(Stored items)
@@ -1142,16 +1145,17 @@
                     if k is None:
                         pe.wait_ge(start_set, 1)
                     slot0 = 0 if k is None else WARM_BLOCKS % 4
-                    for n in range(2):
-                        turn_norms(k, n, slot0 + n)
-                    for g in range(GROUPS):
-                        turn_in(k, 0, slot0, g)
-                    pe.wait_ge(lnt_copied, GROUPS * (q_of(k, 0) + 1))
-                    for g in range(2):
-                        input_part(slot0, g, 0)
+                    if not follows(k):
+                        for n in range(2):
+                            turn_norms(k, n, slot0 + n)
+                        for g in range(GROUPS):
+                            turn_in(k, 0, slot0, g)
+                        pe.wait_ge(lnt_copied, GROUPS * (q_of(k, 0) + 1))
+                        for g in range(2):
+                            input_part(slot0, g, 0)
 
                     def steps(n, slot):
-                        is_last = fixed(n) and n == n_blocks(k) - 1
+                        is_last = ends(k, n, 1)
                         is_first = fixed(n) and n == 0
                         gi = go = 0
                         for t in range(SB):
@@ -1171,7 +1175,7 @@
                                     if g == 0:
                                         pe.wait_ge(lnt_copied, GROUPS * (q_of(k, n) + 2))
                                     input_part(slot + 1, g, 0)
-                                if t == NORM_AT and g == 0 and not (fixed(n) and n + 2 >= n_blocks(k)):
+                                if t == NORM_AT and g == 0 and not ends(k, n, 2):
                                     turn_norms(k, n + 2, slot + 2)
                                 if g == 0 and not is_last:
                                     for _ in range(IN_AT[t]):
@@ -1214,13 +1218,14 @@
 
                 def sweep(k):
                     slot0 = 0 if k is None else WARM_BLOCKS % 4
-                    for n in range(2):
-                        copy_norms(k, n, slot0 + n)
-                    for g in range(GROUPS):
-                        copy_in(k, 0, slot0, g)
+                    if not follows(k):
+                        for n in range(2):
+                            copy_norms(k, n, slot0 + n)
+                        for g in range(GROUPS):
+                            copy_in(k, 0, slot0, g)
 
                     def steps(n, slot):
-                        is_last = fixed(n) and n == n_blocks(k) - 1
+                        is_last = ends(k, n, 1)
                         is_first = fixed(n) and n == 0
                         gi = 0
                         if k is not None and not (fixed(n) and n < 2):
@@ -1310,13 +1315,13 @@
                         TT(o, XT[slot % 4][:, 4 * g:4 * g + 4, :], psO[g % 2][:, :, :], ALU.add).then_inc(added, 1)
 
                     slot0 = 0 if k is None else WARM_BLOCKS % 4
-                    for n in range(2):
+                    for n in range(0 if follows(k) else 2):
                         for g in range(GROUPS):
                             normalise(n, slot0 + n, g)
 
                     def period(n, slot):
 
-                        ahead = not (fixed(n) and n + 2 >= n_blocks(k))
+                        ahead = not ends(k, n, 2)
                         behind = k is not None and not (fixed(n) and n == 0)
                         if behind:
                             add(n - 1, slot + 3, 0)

_AIM OF THE TASK_
Please return all of the records exactly as they appear.

_PROBLEM SOLUTION_
@@ -1142,16 +1145,17 @@
                     if k is None:
                         pe.wait_ge(start_set, 1)
                     slot0 = 0 if k is None else WARM_BLOCKS % 4
-                    for n in range(2):
-                        turn_norms(k, n, slot0 + n)
-                    for g in range(GROUPS):
-                        turn_in(k, 0, slot0, g)
-                    pe.wait_ge(lnt_copied, GROUPS * (q_of(k, 0) + 1))
-                    for g in range(2):
-                        input_part(slot0, g, 0)
+                    if not follows(k):
+                        for n in range(2):
+                            turn_norms(k, n, slot0 + n)
+                        for g in range(GROUPS):
+                            turn_in(k, 0, slot0, g)
+                        pe.wait_ge(lnt_copied, GROUPS * (q_of(k, 0) + 1))
+                        for g in range(2):
+                            input_part(slot0, g, 0)
 
                     def steps(n, slot):
-                        is_last = fixed(n) and n == n_blocks(k) - 1
+                        is_last = ends(k, n, 1)
                         is_first = fixed(n) and n == 0
                         gi = go = 0
                         for t in range(SB):
@@ -1171,7 +1175,7 @@
                                     if g == 0:
                                         pe.wait_ge(lnt_copied, GROUPS * (q_of(k, n) + 2))
                                     input_part(slot + 1, g, 0)
-                                if t == NORM_AT and g == 0 and not (fixed(n) and n + 2 >= n_blocks(k)):
+                                if t == NORM_AT and g == 0 and not ends(k, n, 2):
                                     turn_norms(k, n + 2, slot + 2)
                                 if g == 0 and not is_last:
                                     for _ in range(IN_AT[t]):
@@ -1214,13 +1218,14 @@
 
                 def sweep(k):
                     slot0 = 0 if k is None else WARM_BLOCKS % 4
-                    for n in range(2):
-                        copy_norms(k, n, slot0 + n)
-                    for g in range(GROUPS):
-                        copy_in(k, 0, slot0, g)
+                    if not follows(k):
+                        for n in range(2):
+                            copy_norms(k, n, slot0 + n)
+                        for g in range(GROUPS):
+                            copy_in(k, 0, slot0, g)
 
                     def steps(n, slot):
-                        is_last = fixed(n) and n == n_blocks(k) - 1
+                        is_last = ends(k, n, 1)
                         is_first = fixed(n) and n == 0
                         gi = 0
                         if k is not None and not (fixed(n) and n < 2):
@@ -1310,13 +1315,13 @@
                         TT(o, XT[slot % 4][:, 4 * g:4 * g + 4, :], psO[g % 2][:, :, :], ALU.add).then_inc(added, 1)
 
                     slot0 = 0 if k is None else WARM_BLOCKS % 4
-                    for n in range(2):
+                    for n in range(0 if follows(k) else 2):
                         for g in range(GROUPS):
                             normalise(n, slot0 + n, g)
 
                     def period(n, slot):
 
-                        ahead = not (fixed(n) and n + 2 >= n_blocks(k))
+                        ahead = not ends(k, n, 2)
                         behind = k is not None and not (fixed(n) and n == 0)
                         if behind:
                             add(n - 1, slot + 3, 0)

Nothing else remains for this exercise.